İman: Allah’ın (c.c.) bir ve tek olduğuna ihlasla (samimiyetle) inanıp Hz. Muhammed’in (s.a.v.)
peygamberliğini kabul etmek, onun Kur’an-ı Kerim aracılığıyla getirdiklerine inanmak ve bunlara
teslim olmaktır.

İslam inanç esaslarının özellikleri:

✓ İslam’ın inanç esasları sade, açık ve anlaşılabilir mahiyettedir.

✓ İslam’ın temel kaynaklarında açık bir şekilde ortaya konulan inanç esasları dogmatik değildir.
Çünkü dogma; belli bir konuda insanlar tarafından ileri sürülen bir görüşün sorgulanamaz bir
gerçek olarak kabul edilmesidir. Dogmalarda insanlar veya belirli kurumlar tarafından
belirlenen düşünce ve kabullerin başka insanlara dayatılması söz konusudur. Oysa İslam inanç
esasları insan ürünü değil, vahiy kaynaklıdır. İnanan insanlar baskı ve zorlama altında
olmaksızın dine gönülden bağlanırlar.
✓ Aklı ve iradesi sağlıklı işleyen her insan İslam inanç esaslarını kavramak ve kabul etmek için
kimsenin aracılığına ihtiyaç duymaz.

✓ İslam inanç esaslarının benimsenmesinde kişilerin hür iradeleri ve tercihleri gerekir. Baskı ve
zorlama ile bir kimsenin mümin olması İslam’ın özüne aykırıdır.

Taklidi iman: Atalarımızdan ve çevremizden gördüğümüz araştırmadan kabul ettiğimiz inanma


biçimidir. Bir nevi kişinin İslam toplumunda doğup büyümüş olmasının tabii sonucu olarak oluşan
imandır. İslam ulemasının çoğunluğunun görüşüne göre bu tür bir iman geçerlidir.

Tahkiki iman: Araştırmaya ve sorgulamaya dayalı iman çeşididir. İmanı, akli ve dini delillerle
güçlendirerek, “taklit” seviyesinden “tahkik” seviyesine çıkarmak gerekir.

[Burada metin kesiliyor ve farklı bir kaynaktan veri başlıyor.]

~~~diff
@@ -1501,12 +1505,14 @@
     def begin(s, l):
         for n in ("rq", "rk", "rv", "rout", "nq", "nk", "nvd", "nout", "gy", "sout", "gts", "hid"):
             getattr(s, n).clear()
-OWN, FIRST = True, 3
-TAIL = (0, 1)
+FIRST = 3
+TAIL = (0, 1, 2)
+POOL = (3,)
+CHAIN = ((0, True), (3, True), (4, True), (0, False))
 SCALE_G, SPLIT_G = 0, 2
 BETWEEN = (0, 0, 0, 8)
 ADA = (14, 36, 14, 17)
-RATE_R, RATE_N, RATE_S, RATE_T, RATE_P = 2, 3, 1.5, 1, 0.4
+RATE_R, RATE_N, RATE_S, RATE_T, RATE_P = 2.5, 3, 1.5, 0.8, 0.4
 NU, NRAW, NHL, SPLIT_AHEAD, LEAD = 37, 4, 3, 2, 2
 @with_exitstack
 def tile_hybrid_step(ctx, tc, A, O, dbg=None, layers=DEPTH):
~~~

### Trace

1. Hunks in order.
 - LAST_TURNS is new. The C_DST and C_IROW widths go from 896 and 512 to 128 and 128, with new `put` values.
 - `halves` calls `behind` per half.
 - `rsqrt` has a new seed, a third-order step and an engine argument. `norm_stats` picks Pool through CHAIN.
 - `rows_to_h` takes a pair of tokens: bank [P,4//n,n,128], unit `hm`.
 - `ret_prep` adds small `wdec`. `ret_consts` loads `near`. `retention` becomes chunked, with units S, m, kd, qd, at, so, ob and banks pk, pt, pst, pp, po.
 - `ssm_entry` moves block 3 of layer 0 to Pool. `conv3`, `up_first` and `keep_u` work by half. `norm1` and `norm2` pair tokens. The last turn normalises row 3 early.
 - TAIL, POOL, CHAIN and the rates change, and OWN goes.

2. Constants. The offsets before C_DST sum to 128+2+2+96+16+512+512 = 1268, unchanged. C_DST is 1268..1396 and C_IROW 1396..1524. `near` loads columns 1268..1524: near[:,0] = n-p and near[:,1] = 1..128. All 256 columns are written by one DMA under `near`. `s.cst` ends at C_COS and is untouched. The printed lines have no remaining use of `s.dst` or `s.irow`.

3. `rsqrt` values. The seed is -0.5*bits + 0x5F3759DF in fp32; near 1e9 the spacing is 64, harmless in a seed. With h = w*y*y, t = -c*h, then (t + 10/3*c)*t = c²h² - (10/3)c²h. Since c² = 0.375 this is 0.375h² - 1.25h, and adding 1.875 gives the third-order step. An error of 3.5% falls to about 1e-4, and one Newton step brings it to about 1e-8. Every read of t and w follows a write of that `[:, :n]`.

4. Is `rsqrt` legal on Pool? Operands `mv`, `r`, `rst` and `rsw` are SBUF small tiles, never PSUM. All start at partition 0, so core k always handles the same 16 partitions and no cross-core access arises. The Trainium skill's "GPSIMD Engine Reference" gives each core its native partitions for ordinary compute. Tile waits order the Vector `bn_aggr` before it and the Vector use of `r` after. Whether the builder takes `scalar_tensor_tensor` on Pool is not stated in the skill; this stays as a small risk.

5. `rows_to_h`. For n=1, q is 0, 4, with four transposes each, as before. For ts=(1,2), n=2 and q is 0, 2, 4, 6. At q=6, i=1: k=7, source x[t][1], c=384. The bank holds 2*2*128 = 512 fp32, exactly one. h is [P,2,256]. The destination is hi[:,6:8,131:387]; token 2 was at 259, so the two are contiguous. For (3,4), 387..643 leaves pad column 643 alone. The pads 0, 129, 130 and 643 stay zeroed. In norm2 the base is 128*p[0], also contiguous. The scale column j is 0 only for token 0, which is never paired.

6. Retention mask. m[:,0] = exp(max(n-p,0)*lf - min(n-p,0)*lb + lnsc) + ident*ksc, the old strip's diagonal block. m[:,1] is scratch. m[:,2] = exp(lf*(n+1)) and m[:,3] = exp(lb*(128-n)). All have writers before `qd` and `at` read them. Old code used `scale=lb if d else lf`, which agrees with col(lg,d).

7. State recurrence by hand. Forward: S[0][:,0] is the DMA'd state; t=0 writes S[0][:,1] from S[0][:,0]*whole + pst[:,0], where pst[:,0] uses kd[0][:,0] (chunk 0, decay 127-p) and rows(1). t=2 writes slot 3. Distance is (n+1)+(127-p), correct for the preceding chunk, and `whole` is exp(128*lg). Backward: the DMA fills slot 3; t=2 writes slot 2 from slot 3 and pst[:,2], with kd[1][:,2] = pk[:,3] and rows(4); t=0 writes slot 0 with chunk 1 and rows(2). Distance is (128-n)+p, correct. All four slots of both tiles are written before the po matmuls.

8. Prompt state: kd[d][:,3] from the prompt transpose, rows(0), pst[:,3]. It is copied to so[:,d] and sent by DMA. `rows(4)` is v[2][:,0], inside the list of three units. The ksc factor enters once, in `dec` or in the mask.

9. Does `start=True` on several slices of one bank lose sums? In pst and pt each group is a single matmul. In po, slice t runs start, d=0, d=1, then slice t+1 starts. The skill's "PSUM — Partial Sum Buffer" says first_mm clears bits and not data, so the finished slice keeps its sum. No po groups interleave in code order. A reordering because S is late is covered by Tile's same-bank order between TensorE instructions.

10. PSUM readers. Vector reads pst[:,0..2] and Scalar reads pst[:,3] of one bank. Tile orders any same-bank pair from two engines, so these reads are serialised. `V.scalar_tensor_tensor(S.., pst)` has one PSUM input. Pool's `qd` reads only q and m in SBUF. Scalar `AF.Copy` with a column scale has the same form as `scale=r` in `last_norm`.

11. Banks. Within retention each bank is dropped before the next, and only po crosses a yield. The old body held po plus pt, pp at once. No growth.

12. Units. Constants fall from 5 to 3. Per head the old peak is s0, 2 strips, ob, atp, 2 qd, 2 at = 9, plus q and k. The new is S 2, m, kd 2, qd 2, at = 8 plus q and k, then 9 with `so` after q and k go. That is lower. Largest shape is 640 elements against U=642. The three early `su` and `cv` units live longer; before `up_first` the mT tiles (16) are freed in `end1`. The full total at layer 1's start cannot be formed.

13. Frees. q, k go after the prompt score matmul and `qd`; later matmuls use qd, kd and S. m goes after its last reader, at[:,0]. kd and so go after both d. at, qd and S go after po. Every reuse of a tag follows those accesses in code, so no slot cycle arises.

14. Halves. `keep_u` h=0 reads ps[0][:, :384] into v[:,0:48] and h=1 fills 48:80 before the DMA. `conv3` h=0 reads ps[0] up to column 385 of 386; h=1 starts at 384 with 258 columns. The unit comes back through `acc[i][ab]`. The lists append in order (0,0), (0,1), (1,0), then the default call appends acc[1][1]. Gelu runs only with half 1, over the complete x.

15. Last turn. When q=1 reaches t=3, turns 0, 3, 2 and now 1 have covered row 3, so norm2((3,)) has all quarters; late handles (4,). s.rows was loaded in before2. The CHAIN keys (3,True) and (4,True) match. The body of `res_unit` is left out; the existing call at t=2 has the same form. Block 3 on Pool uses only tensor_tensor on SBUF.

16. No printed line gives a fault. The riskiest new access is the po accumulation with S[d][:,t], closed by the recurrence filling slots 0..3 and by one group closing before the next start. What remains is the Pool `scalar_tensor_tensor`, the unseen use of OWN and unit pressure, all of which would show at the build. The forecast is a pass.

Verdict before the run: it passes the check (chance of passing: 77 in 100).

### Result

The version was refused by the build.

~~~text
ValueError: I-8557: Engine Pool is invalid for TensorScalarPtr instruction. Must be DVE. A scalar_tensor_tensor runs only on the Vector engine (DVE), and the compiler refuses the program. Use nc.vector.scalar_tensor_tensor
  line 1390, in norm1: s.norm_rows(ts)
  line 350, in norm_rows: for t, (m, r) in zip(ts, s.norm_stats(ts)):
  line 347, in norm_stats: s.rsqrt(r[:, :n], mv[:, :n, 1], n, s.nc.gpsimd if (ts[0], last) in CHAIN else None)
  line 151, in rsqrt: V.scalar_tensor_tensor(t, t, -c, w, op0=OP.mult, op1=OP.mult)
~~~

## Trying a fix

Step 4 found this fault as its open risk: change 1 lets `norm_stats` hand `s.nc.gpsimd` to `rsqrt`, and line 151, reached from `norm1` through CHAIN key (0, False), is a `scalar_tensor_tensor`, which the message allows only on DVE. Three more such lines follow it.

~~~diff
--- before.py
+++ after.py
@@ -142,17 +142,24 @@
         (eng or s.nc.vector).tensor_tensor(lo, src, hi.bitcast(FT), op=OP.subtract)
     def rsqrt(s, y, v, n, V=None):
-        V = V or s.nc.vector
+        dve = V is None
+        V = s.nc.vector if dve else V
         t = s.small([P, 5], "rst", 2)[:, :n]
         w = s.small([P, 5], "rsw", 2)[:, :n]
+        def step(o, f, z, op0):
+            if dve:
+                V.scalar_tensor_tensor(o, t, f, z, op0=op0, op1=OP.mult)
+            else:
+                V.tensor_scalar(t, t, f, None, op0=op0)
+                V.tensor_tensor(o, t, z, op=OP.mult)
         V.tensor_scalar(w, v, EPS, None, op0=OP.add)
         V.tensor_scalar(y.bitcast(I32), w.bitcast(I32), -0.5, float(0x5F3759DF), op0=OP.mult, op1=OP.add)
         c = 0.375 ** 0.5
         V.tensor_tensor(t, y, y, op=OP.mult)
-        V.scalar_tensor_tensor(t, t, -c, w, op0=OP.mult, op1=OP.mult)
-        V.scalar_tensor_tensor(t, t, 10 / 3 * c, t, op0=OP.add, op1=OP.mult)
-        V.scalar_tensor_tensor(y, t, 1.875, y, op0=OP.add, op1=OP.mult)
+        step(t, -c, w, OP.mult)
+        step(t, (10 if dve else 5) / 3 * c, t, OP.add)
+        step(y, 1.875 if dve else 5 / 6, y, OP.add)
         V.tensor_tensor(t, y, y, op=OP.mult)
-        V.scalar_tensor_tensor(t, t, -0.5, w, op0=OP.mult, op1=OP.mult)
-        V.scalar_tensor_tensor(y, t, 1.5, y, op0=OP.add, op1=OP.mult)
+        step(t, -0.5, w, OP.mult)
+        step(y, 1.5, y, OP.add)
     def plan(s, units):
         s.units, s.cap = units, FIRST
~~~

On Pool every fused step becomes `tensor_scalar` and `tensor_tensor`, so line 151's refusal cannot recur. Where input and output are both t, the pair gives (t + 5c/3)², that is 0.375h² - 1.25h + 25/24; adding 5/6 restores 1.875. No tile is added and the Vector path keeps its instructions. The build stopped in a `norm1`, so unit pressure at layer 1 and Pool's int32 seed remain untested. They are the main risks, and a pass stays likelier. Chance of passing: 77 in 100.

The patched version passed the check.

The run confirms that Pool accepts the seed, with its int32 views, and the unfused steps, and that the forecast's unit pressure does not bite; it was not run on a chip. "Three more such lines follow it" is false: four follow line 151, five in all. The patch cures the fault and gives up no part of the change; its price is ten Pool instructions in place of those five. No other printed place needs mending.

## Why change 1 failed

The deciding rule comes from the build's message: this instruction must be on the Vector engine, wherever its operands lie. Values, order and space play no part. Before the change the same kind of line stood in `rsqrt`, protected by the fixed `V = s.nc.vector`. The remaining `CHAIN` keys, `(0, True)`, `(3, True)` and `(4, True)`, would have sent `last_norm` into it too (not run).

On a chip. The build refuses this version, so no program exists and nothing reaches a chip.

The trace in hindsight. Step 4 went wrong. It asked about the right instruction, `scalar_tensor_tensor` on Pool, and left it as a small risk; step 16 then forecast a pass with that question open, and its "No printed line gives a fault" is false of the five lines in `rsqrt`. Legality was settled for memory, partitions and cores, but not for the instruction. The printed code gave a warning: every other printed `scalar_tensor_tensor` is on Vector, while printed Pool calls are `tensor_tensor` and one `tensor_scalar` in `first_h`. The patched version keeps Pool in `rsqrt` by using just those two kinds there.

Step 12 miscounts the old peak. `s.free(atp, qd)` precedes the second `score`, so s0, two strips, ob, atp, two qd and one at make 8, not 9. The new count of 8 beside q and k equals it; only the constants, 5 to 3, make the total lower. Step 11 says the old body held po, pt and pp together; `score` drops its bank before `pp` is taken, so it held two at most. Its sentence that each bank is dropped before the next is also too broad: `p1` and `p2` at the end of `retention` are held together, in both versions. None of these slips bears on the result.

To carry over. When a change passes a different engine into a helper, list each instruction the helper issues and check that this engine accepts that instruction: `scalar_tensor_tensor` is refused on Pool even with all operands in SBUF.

İcmali iman: İnanılacak şeylere toplu olarak inanmaktır. Allah’ın elçisini tasdik etmek, getirdiği
hükümleri de tasdik etmek demektir. İnanılacak şeyler ayrı ayrı söylenmediğinden dolayı bu imana
icmâlî (toptan) iman denmektedir.

ÖRN: Kelime-i şehadet

Tafsili İman: İnanılacak şeylere bütün detaylarıyla geniş bir şekilde inanmak. tafsîlî iman ile
müslümanın imanı yücelir, olgunlaşır, sağlam temeller üzerine oturur. Bir insanın, Allah'ı ve O'ndan
geleni gönülden tasdik ettikten sonra, Hz. Peygamber'in açıkladığı buyruk ve yasakları bütünüyle, farzı
farz, haramı haram bilerek öğrenmesi, kabullenmesi ve uygulaması gerekir.